SuaraSurakarta.id - Sebanyak 20 Satuan Pelayanan Pemenuhan Gizi (SPPG) di Kota Solo berhenti operasi. Penghentian tersebut terkait pencairan anggaran yang terlambat.

"Memang ada sekitar 20 SPPG yang dananya belum cair. Tapi di hari ini juga, itu semua sudah pencairan rata-rata," terang Koordinator SPPG Kota Solo, Priyo Widyastoko, Selasa (9/6/2026).

Priyo mengatakan SPPG yang berhenti beroperasi itu sejak Jumat (5/6/2026) kemarin. Tapi memang ada pendanaannya yang sudah cair.

"Baru jumat kemarin, kalau sabtu memang tidak operasional. Jadi kalau dibilang baru senin kemarin," ungkapnya.

Menurutnya untuk pencairannya itu per minggu, biasanya cair hari kamis dan jumat.

"Jumat kemarin memang masih jalan, BGN pencairannya itu kalau nggak di hari kamis atau jumat.

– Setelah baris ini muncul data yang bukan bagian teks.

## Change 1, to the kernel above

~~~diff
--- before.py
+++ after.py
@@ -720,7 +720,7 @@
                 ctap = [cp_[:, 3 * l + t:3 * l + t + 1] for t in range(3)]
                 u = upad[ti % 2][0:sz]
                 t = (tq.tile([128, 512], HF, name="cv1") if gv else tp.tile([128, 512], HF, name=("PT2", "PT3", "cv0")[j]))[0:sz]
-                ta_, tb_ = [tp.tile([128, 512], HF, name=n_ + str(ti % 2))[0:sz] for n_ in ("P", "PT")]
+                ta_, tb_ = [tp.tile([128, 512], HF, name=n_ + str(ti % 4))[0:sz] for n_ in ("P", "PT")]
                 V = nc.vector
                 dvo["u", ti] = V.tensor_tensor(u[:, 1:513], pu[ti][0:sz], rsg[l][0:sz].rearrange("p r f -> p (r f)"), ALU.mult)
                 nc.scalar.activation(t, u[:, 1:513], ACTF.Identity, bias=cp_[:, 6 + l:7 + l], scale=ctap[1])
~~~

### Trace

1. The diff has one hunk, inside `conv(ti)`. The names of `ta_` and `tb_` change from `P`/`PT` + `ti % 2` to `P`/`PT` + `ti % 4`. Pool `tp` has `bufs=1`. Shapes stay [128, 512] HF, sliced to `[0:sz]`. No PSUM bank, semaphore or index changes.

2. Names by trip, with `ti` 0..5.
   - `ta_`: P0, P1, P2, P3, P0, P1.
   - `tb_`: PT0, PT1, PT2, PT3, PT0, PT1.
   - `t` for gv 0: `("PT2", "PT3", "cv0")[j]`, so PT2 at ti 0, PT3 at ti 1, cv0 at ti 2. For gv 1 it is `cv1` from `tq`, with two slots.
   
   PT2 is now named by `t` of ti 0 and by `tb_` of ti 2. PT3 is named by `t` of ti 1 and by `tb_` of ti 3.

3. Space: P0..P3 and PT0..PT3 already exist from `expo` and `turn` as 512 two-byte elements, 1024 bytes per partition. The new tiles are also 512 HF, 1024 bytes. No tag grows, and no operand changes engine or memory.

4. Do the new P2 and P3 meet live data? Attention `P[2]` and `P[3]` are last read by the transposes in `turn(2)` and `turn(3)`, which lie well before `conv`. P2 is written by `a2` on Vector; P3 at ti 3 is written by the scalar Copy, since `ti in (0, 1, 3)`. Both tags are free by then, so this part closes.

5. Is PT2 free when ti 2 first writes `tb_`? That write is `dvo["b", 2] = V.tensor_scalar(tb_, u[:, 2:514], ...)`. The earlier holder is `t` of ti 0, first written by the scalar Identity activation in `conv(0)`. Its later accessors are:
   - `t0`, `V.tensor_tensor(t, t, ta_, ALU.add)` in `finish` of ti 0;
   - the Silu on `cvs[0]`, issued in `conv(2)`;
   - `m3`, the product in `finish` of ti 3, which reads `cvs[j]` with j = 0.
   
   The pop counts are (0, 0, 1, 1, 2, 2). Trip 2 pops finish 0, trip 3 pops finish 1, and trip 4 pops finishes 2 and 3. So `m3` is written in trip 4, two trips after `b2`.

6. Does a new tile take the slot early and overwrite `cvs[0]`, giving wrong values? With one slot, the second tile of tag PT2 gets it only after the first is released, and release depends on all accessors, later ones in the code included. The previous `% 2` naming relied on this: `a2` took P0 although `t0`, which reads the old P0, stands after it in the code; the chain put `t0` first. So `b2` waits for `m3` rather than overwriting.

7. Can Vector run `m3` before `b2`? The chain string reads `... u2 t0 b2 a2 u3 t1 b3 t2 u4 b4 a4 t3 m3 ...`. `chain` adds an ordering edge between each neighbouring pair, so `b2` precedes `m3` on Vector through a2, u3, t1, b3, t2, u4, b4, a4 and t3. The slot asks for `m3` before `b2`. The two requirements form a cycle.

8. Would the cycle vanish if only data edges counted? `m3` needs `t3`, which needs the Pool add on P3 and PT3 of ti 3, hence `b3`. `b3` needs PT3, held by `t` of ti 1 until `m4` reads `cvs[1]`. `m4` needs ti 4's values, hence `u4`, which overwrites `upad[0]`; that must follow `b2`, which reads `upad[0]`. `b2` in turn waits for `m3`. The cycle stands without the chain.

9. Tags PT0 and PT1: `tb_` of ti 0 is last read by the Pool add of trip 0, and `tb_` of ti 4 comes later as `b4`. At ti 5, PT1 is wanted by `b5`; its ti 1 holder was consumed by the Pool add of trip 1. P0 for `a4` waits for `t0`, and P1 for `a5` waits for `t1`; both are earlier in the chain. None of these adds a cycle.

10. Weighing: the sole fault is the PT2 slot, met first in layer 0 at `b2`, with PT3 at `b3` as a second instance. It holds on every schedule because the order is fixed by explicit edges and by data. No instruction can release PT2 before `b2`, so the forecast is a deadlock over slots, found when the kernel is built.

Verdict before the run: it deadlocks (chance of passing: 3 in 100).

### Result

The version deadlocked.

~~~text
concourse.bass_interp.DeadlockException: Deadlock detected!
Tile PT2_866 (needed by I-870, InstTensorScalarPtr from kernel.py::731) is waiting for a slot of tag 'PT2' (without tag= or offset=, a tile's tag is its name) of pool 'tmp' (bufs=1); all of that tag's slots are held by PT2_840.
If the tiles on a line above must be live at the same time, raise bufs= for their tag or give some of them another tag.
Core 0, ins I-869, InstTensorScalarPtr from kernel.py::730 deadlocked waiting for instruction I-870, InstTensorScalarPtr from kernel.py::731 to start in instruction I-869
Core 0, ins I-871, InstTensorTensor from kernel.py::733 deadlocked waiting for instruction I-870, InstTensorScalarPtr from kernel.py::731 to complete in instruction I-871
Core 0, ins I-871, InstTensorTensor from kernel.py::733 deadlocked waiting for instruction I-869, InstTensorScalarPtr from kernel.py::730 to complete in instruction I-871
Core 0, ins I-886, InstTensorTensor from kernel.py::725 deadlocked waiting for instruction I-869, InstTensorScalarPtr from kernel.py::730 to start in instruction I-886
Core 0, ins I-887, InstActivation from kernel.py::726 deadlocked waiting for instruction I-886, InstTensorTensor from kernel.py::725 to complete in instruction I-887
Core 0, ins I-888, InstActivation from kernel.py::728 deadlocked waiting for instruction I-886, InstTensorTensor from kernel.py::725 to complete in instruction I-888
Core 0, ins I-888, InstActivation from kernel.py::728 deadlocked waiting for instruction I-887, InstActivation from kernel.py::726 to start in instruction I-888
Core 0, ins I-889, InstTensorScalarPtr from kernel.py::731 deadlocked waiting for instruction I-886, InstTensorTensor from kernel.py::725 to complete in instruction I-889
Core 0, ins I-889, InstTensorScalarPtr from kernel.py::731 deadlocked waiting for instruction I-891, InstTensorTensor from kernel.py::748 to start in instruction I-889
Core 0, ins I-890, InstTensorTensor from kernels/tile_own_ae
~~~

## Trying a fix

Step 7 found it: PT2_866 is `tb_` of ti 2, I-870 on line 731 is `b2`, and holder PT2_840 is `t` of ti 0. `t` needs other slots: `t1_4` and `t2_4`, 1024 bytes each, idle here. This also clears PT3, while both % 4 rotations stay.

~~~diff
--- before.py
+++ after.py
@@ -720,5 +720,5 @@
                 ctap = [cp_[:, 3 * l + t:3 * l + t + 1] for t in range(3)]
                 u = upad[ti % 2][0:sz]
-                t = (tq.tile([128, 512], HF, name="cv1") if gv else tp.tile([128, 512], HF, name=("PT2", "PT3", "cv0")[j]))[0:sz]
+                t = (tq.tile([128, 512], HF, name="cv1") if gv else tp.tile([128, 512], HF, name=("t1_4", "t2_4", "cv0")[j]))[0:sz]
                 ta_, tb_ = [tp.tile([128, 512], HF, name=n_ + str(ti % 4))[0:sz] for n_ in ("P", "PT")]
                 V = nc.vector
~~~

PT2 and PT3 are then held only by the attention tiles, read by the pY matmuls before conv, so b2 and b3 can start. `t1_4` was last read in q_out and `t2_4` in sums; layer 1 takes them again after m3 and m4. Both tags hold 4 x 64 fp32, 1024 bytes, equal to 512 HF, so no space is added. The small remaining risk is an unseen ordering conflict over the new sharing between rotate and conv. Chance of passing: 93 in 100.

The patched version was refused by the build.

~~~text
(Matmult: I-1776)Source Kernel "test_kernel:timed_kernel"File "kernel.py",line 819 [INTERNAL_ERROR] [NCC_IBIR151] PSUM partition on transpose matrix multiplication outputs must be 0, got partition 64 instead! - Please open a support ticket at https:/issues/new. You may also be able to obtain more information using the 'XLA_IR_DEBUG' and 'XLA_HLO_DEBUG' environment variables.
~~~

Untuk yang jalan minggu ini belum ada pencairan gara-gara mungkin sistem lah, ada keterlambatan," jelas dia.

Sementara itu Wakil Satgas MBG Kota Solo, Purwanti menyatakan memang adanya keterlambatan pendanaan membuat beberapa dapur berhenti beroperasi.

"Mulai senin tidak beroperasional," ujarnya.

Purwanti menyebut operasional SPPG itu menggunakan sistem dana bergulir. Setiap SPPG itu awalnya diberikan modal operasional oleh BGN.

Baca Juga: Gusti Moeng Ungkap Alasan KGPH Hangabehi Ditetapkan Sebagai PB XIV: Memperhatikan Nasab!

"Ini yang sudah dipertanggungjawabkan seharusnya segera kembali dialiri uang, ditransfer uang. Karena pengajuan antre, jadi mengalami keterlambatan," kata dia.

Terpisah Wali Kota Solo Respati Ardi mengatakan soal SPPG yang berhenti operasional karena pendanaan itu urusan BGN bukan dari APBD.  

"Saya intens sekali komunikasi dengan Bu Nanik Kepala BGN, mengupdate perkembangan MBG di Kota Solo. Saya banyak ngasih masukan ke beliau," jelasnya.

Respati menambahkan ada juga 8 SPPG yang kena suspend karena tidak memiliki fasilitas Instalasi Pengolahan Air Limbah (IPAL). Dari jumlah itu ada 4 SPPG yang sudah berkomitmen akan memenuhi fasilitas itu.

"Kemarin dari Satgas sudah menyampaikan ada delapan yang di suspend dan kita minta untuk memenuhi izin-izinnya, terkait lingkungan terutama dan kehigienisan dari dapur. Jadi nanti ketika sudah berjalan dengan baik kami akan buka kembali, hari ini sudah ada empat yang berkomitmen dan empat yang belum memenuhi," tandas dia.